*Assignment:*
The answer should consist solely of the lines from the first one below through the line containing "- VectorE evacuates", copied exactly.

··· Data for review

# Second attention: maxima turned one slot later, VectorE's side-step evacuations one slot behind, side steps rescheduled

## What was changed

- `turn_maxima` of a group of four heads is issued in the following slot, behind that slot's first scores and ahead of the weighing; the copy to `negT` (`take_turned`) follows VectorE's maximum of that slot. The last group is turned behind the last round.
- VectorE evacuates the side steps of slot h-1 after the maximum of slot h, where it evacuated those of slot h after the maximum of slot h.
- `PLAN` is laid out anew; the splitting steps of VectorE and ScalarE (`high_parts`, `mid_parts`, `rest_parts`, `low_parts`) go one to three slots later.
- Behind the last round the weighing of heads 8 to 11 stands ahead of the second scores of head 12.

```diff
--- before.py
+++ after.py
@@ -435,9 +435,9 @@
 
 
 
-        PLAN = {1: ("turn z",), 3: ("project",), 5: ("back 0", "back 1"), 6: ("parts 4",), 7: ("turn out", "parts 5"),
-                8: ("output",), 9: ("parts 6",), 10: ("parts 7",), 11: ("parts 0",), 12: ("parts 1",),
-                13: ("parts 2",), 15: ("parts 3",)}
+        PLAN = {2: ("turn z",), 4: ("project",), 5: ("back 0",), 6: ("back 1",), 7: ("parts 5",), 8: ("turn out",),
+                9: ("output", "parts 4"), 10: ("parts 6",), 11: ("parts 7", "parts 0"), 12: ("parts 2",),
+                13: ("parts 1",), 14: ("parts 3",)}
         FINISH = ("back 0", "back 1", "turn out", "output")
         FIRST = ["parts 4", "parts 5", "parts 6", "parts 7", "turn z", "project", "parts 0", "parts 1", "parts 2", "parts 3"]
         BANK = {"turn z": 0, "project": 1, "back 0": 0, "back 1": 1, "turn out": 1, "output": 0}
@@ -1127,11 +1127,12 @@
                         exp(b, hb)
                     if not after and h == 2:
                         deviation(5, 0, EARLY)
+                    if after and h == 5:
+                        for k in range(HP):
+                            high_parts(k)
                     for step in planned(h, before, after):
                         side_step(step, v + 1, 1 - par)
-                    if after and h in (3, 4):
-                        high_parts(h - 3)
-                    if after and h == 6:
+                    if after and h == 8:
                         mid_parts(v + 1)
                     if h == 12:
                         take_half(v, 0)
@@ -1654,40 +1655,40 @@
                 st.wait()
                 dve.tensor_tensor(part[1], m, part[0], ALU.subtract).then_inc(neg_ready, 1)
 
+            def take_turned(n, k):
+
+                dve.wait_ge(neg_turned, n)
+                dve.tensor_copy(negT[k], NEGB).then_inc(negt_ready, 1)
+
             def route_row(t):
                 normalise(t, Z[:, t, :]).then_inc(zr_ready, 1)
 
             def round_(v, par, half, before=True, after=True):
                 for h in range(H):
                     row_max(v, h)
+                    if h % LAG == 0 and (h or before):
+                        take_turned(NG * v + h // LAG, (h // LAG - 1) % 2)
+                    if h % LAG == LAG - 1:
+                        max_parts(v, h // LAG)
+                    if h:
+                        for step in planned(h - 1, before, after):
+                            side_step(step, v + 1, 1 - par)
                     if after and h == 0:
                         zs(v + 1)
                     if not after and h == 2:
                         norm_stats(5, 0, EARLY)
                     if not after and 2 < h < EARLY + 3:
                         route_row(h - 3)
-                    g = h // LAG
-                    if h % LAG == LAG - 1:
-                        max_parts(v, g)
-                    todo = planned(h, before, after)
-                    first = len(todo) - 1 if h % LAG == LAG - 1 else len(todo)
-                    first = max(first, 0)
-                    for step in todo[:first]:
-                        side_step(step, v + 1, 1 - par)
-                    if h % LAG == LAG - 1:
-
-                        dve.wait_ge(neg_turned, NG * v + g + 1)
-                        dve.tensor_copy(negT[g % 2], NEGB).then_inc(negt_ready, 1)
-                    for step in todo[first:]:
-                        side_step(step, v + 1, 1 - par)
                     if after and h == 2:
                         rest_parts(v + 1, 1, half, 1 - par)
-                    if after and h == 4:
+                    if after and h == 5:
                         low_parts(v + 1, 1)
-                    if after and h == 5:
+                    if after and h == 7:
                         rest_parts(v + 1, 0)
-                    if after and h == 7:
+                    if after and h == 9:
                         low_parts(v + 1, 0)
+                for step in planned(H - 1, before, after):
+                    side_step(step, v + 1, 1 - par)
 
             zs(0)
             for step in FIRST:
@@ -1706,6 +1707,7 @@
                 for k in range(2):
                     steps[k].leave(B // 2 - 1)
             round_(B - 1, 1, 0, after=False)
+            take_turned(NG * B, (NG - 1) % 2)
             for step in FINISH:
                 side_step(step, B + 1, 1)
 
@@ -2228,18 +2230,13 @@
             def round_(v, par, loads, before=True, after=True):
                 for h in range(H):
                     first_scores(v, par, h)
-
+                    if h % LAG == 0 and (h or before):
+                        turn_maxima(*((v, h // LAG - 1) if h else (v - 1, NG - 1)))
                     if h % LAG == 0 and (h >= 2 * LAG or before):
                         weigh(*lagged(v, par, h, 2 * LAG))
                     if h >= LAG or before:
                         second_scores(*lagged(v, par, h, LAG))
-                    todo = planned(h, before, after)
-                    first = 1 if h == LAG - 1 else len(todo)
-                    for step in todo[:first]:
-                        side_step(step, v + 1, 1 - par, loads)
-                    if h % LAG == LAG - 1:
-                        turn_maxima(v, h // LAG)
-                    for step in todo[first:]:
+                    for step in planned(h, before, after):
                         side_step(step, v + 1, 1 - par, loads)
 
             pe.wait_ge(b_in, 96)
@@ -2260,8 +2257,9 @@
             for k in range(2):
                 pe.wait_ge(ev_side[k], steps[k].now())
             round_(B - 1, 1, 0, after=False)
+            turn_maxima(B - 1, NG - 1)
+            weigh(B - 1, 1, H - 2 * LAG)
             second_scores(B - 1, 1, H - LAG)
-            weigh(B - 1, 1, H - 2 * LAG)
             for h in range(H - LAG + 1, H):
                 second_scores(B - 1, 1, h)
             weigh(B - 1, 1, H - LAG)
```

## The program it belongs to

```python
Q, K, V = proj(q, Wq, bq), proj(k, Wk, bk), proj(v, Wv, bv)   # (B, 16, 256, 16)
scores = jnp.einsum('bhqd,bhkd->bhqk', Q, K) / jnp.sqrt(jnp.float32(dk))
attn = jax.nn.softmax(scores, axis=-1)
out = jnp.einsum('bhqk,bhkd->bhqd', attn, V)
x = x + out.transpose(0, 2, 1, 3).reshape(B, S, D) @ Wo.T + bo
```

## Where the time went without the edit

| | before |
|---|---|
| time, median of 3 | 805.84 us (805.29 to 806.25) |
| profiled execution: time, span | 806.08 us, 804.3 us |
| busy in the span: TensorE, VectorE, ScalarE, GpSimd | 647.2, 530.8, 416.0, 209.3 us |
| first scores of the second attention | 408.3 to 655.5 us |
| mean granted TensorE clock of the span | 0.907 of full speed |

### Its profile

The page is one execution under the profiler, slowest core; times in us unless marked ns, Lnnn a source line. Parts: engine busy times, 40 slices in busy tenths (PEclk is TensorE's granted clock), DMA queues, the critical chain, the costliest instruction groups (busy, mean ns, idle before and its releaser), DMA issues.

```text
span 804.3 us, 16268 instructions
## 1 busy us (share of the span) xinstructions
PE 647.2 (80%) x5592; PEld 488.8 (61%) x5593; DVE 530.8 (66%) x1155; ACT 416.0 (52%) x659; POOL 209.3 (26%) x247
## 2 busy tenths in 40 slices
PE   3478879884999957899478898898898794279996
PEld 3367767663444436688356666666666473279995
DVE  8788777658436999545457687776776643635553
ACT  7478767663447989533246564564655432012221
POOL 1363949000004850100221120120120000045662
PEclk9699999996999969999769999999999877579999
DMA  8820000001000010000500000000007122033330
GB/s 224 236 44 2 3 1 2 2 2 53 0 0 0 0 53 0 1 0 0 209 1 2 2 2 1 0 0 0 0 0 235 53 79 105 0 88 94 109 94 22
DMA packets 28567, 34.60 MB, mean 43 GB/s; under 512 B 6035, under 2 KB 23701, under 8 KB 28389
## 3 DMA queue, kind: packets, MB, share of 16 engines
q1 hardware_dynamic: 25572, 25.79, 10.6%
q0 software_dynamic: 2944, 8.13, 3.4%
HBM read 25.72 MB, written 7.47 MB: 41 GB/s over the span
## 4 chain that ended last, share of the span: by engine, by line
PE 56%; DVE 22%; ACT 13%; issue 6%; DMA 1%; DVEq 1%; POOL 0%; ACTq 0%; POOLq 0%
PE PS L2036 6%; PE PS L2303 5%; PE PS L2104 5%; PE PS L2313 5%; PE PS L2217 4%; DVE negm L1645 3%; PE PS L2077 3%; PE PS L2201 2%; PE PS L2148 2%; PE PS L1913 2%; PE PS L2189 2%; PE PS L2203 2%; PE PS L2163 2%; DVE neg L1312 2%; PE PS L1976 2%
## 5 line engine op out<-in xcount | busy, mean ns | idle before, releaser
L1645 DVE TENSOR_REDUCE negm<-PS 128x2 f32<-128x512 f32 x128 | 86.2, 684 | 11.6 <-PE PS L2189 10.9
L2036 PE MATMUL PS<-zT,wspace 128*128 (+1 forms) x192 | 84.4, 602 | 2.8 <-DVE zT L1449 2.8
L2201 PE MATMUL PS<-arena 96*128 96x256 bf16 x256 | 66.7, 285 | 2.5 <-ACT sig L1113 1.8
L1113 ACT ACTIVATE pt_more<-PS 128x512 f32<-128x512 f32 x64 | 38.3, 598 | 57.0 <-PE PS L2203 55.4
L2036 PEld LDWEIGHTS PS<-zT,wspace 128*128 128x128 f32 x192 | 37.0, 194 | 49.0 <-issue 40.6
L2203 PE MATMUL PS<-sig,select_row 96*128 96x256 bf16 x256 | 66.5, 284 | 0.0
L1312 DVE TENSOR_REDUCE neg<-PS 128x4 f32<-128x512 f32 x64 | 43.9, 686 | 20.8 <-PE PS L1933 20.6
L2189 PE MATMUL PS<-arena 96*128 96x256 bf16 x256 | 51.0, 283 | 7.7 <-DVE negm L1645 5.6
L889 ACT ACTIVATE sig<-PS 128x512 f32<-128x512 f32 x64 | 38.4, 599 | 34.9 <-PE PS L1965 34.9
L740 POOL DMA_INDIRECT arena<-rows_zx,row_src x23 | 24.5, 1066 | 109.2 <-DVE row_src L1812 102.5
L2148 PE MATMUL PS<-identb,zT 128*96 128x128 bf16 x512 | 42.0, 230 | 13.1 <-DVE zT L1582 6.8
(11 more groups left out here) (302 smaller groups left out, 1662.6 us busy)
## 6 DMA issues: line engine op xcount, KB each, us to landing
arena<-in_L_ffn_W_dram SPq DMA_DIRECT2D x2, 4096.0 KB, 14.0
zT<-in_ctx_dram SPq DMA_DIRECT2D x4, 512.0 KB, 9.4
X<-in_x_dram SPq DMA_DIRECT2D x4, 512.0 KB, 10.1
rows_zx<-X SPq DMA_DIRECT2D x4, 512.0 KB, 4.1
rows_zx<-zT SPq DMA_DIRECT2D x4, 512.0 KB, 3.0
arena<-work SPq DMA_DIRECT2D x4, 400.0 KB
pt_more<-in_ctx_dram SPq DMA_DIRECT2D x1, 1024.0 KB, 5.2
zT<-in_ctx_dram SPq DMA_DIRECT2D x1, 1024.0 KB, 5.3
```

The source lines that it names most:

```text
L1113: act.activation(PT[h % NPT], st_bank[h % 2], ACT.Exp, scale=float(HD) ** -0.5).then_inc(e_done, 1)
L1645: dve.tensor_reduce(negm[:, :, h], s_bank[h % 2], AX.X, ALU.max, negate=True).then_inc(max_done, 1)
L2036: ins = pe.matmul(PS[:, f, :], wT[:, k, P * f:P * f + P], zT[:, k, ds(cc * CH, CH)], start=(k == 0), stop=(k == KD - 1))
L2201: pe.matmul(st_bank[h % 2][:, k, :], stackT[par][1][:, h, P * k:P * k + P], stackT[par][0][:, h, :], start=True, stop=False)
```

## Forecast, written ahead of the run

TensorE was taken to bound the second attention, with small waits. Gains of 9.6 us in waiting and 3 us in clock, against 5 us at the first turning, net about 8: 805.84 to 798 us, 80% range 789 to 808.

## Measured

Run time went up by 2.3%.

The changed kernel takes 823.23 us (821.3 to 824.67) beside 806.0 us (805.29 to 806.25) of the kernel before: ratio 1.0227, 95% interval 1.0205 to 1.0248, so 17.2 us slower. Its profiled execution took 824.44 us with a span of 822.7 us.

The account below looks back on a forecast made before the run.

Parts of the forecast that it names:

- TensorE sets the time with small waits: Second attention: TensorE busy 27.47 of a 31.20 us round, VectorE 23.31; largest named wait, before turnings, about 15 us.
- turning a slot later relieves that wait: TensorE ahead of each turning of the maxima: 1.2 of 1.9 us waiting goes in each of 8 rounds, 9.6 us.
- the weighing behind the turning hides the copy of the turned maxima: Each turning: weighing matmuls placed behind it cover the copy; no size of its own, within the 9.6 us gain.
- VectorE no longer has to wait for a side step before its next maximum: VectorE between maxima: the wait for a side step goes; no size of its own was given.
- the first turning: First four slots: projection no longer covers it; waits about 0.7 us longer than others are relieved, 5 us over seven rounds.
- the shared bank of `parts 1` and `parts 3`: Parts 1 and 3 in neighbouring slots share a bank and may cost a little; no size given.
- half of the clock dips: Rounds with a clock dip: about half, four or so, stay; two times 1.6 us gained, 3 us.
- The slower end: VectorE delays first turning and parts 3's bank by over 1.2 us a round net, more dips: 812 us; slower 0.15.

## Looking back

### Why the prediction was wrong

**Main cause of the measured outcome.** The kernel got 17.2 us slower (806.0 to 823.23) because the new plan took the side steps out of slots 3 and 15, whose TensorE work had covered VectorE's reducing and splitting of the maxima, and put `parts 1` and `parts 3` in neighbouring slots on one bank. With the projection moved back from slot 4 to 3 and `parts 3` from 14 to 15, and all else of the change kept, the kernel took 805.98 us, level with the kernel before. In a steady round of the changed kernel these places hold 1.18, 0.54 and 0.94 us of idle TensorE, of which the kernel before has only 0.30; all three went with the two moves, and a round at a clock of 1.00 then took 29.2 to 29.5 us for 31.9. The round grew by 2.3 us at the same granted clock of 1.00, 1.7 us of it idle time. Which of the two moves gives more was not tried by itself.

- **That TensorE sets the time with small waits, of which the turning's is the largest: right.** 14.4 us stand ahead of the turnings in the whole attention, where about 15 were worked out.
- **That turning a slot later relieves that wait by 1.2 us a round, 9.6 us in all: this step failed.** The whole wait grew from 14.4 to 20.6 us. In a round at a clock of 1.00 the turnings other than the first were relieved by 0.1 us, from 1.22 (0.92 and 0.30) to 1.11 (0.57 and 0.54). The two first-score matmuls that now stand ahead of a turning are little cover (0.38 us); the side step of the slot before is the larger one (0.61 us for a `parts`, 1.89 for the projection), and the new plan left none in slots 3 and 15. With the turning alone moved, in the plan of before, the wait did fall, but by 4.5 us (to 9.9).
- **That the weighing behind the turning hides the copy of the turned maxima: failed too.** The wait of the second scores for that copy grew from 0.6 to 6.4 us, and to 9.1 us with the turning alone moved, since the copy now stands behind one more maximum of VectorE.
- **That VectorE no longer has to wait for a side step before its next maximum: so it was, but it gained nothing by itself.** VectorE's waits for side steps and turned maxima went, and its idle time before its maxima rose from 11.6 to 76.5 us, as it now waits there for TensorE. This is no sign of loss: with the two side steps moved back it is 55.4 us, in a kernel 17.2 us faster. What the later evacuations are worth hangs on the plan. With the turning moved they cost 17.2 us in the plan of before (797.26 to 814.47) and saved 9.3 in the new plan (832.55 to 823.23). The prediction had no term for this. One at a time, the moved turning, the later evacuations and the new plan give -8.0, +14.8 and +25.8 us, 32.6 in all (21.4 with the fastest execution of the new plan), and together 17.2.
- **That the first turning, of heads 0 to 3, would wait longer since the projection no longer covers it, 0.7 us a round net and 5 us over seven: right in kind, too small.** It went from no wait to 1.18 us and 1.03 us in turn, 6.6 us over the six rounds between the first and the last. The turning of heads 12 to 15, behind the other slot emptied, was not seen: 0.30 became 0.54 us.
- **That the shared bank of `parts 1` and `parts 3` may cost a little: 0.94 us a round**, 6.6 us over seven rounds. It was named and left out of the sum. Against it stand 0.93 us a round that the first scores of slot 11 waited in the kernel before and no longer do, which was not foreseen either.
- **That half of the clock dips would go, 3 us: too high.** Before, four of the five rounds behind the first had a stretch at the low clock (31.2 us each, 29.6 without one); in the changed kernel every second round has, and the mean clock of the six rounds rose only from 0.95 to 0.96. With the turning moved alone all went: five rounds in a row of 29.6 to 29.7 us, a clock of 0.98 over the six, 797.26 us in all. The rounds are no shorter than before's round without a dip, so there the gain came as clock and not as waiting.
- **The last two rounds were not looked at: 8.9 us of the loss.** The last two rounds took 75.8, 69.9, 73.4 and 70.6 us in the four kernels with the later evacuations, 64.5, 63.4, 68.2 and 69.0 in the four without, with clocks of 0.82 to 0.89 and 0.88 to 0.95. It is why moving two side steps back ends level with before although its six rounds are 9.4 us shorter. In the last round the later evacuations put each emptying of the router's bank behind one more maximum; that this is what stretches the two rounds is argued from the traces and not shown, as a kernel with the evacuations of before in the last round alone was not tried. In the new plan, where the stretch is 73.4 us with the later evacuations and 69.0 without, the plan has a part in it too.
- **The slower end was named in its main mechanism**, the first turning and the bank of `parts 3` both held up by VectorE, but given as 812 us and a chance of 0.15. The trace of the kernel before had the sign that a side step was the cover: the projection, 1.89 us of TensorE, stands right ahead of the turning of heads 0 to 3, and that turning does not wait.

······

*Task solution:*
# Second attention: maxima turned one slot later, VectorE's side-step evacuations one slot behind, side steps rescheduled

## What was changed

- `turn_maxima` of a group of four heads is issued in the following slot, behind that slot's first scores and ahead of the weighing; the copy to `negT` (`take_turned`) follows VectorE's maximum of that slot. The last group is turned behind the last round.
- VectorE evacuates the side steps of slot h-1 after the maximum of slot h, where it evacuated those of slot h after the maximum of slot h.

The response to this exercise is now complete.